🤖 AI Summary
This work addresses the vulnerability of existing voice authenticity detection methods to high-fidelity synthetic and edited attacks, which often rely on visual cues or wearable sensors. The authors propose a contactless voice authentication approach leveraging millimeter-wave radar, introducing laryngeal physiological vibrations as an unforgeable anchor tied directly to spoken content. This paradigm shifts beyond conventional liveness detection—which merely verifies whether a person is speaking—toward fine-grained verification of what is being said. The method employs phase-aware vibration extraction, modality-specific encoders, and a two-stage audio–radar alignment strategy combining signal-level onset detection with semantic-level consistency, all integrated within a cross-modal contrastive learning framework. Evaluated across diverse spoofing types, the system achieves an equal error rate (EER) of 0.017 while maintaining low latency and computational overhead.
📝 Abstract
Rapid advances in speech synthesis and audio editing have made realistic forgeries increasingly accessible, yet existing detection methods remain vulnerable to tampering or depend on visual/wearable sensors. In this paper, we present VoxAnchor, a system that physically grounds audio authentication in vocal dynamics by leveraging the inherent coherence between speech acoustics and radar-sensed throat vibrations. VoxAnchor uses contactless millimeter-wave radar to capture fine-grained throat vibrations that are tightly coupled with human speech production, establishing a hard-to-forge anchor rooted in human physiology.

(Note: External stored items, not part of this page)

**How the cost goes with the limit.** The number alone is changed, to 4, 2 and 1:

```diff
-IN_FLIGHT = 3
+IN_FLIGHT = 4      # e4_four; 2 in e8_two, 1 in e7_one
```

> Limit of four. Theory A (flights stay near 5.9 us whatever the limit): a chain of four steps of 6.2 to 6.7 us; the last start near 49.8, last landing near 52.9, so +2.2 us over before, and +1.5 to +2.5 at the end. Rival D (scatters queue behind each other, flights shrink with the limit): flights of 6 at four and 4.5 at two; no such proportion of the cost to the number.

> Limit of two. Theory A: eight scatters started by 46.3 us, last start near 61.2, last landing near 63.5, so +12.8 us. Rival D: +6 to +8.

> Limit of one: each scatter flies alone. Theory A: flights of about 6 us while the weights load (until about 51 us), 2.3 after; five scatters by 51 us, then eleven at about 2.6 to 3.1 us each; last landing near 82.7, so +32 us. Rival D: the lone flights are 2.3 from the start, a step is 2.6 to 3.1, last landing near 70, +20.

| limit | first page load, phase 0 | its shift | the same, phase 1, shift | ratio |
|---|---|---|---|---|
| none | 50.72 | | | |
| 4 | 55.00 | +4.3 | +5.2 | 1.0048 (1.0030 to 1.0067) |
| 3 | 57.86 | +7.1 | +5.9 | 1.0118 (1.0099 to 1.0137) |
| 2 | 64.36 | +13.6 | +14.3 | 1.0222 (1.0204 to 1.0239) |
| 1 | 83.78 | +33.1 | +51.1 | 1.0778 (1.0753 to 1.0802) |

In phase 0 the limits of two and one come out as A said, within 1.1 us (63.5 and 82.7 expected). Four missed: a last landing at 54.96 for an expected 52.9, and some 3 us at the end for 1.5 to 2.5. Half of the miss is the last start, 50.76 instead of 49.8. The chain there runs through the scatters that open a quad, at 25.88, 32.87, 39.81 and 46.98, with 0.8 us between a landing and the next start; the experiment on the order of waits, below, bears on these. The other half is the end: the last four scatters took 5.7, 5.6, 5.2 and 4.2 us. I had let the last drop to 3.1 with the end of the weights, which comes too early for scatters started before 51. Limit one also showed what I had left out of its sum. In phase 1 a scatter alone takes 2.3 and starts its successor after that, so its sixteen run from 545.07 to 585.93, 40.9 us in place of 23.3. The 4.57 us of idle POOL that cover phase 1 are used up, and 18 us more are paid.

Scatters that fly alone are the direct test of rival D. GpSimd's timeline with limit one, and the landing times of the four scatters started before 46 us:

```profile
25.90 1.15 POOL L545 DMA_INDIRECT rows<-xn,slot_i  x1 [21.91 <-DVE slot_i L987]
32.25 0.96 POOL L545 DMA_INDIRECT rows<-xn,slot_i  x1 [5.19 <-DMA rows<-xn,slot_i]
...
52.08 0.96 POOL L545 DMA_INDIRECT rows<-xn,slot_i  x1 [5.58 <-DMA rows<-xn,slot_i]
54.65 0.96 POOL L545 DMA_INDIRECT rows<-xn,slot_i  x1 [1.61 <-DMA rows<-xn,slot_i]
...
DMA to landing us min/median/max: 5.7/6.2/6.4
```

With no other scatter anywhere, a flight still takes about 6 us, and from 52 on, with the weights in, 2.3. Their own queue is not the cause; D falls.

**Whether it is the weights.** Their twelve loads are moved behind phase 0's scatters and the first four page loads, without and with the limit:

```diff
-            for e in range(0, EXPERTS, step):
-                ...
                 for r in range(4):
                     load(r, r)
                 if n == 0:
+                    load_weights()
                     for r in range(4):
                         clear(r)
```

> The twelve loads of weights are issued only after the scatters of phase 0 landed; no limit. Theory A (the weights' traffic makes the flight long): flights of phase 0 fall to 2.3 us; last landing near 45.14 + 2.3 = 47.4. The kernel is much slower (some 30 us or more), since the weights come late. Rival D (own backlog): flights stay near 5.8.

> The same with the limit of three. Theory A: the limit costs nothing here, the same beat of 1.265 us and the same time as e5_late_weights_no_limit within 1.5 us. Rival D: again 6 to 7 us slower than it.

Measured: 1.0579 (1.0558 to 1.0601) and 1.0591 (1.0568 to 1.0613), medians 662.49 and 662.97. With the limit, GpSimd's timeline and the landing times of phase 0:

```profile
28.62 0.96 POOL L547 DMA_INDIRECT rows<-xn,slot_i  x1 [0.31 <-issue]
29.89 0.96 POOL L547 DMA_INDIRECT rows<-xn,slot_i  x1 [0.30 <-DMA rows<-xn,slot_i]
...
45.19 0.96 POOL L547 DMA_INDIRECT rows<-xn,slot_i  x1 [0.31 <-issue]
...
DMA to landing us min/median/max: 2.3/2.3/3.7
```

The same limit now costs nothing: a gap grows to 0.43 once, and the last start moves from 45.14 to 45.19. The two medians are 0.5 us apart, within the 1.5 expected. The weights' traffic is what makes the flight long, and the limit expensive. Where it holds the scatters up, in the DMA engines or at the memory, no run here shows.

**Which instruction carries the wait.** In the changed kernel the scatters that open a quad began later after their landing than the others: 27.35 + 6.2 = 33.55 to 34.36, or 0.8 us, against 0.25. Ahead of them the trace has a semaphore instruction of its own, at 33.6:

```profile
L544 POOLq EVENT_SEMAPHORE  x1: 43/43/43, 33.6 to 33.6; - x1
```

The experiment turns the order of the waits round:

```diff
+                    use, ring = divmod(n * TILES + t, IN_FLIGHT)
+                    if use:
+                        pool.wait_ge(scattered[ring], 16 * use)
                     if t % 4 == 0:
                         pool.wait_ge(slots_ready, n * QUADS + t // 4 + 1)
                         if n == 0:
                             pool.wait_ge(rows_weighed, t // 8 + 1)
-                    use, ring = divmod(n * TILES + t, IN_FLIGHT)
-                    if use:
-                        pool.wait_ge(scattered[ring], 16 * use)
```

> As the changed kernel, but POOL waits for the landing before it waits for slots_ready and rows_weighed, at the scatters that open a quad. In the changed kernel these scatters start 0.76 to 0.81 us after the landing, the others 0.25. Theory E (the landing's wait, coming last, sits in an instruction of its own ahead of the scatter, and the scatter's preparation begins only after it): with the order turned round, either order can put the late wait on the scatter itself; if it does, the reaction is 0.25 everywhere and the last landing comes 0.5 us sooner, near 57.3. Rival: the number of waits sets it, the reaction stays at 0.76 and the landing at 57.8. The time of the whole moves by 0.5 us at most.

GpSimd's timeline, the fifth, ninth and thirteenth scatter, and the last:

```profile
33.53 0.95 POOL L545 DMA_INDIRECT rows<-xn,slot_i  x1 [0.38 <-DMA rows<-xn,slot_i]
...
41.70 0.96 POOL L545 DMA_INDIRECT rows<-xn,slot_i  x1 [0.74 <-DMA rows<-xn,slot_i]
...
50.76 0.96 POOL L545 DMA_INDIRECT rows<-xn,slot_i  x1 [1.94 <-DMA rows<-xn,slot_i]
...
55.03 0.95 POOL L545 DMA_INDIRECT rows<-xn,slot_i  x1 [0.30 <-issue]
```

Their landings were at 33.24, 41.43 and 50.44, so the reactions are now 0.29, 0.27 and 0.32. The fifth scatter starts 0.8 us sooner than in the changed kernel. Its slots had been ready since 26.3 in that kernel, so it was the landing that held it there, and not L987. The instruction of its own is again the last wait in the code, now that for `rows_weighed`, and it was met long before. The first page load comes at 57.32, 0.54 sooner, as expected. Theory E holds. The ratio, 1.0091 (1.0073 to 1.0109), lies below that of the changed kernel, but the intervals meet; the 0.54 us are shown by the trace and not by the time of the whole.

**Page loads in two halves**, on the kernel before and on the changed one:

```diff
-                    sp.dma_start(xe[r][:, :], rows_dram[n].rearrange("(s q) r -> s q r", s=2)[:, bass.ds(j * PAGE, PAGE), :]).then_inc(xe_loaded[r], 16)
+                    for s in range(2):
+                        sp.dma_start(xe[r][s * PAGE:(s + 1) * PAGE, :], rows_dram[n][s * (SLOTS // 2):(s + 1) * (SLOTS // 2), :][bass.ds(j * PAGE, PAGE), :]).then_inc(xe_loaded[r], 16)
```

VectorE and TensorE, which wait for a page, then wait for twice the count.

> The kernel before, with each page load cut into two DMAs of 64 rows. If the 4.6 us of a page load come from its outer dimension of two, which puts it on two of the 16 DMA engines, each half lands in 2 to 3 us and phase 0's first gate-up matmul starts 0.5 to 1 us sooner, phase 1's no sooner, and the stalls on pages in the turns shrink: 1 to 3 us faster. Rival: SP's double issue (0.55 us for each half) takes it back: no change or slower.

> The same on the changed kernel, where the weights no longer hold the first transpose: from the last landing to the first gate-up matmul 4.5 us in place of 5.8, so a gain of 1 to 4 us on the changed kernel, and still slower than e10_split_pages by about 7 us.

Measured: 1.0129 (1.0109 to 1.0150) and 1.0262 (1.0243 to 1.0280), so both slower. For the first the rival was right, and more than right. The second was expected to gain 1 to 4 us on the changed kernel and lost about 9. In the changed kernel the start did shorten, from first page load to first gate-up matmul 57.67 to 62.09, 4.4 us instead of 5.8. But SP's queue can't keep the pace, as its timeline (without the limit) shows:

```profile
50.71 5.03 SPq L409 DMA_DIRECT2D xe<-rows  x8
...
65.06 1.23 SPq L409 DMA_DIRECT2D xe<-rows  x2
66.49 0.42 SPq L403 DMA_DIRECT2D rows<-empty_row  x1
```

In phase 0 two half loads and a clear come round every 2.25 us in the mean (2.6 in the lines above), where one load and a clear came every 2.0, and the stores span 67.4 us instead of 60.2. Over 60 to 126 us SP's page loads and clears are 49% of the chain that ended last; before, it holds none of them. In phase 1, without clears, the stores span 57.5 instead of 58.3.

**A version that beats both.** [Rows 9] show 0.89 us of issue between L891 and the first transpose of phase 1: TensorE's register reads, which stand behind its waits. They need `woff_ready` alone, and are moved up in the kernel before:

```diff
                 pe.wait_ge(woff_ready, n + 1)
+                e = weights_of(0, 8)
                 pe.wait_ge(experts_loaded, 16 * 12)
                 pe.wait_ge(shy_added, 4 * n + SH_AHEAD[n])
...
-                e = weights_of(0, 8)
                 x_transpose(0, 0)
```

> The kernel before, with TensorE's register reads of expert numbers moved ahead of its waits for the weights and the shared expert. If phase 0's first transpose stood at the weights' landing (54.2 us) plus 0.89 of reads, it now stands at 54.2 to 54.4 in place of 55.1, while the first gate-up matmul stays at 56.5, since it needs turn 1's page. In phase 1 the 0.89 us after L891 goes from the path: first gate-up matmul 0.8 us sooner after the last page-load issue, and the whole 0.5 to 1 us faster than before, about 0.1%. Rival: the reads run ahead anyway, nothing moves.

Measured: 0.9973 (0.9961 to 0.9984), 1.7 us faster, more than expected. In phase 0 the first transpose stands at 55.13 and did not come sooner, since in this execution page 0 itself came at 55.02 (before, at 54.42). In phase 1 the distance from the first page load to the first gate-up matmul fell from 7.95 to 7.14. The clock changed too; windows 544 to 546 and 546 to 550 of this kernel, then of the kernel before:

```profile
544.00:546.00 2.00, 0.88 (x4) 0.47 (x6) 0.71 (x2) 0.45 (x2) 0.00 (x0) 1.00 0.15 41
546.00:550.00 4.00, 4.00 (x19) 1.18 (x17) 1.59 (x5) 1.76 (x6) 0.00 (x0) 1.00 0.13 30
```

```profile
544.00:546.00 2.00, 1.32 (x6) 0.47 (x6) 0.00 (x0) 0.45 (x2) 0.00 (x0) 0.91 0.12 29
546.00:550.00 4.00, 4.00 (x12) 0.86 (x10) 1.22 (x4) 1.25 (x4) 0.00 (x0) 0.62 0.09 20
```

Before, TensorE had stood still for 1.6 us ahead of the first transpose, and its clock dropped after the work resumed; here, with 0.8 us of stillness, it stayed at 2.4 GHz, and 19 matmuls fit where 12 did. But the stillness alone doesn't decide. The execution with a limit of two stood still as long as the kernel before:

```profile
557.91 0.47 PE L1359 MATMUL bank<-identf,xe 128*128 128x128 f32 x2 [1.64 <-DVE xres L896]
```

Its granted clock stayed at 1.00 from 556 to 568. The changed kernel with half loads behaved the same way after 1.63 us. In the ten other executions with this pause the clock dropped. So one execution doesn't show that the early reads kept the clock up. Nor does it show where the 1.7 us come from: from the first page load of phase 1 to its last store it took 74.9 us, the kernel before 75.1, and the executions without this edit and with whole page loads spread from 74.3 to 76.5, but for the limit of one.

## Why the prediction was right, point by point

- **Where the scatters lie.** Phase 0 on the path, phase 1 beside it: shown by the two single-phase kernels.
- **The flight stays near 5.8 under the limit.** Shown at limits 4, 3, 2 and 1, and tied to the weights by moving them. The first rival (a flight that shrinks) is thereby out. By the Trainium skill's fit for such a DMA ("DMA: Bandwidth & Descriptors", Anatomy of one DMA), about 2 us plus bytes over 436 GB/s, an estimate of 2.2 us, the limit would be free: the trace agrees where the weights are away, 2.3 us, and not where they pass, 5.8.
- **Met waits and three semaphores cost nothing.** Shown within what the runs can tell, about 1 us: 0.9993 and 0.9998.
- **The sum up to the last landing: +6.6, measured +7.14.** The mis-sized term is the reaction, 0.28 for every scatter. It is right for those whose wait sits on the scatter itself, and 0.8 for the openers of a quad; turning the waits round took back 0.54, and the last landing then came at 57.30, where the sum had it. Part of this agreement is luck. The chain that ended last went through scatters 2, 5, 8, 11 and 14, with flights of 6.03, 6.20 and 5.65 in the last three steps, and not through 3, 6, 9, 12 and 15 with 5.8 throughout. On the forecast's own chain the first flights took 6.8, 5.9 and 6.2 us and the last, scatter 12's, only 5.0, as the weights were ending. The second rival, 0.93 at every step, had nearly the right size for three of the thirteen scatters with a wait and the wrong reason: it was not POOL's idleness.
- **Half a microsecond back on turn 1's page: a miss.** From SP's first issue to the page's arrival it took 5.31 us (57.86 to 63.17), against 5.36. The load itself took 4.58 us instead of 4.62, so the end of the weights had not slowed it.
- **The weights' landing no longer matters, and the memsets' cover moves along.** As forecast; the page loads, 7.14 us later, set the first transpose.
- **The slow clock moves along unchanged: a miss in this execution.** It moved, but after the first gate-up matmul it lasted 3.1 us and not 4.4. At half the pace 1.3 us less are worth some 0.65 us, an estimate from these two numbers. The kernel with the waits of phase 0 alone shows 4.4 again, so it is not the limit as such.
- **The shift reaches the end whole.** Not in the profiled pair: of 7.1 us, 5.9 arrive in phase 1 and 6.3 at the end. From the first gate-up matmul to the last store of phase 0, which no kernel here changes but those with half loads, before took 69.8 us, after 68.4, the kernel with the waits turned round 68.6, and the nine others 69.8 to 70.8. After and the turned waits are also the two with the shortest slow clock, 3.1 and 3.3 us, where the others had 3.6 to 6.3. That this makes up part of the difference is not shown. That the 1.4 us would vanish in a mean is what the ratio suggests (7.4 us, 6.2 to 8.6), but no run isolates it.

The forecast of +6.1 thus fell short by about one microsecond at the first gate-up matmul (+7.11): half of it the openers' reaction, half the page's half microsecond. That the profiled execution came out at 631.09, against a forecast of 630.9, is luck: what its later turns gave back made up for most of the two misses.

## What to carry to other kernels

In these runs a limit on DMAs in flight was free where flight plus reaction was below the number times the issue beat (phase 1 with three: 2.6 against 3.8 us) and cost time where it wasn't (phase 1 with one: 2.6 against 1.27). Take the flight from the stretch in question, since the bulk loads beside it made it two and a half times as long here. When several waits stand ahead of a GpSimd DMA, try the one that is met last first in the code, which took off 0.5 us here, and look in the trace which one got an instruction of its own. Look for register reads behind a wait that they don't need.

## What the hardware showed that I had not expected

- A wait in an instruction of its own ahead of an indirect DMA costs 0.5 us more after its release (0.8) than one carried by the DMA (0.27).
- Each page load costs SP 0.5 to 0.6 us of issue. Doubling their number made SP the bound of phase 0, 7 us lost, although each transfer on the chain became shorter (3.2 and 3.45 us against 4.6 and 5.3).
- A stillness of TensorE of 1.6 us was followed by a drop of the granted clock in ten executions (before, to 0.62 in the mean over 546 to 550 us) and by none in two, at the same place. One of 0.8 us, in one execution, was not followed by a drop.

The design comprises three main components: (1) a cross-modal frame-work that uses modality-specific encoders and contrastive learning to detect subtle mismatches at word granularity; (2) a phase-aware pipeline that extracts physically consistent, temporally faithful throat vibrations; and (3) a dual-stage strategy that combines signal-level onset detection and semantic-level coherence to align asynchronous radar and audio streams. Unlike liveness detection, which only confirms whether speech occurred, VoxAnchor verifies what was spoken through word-level content consistency, exposing localized edits that preserve identity and global authenticity cues. Extensive evaluations show that VoxAnchor achieves robust, fine-grained detection across diverse forgeries (editing, splicing, replay, deepfake) and conditions, with an overall EER of 0.017, low latency, and modest computational cost.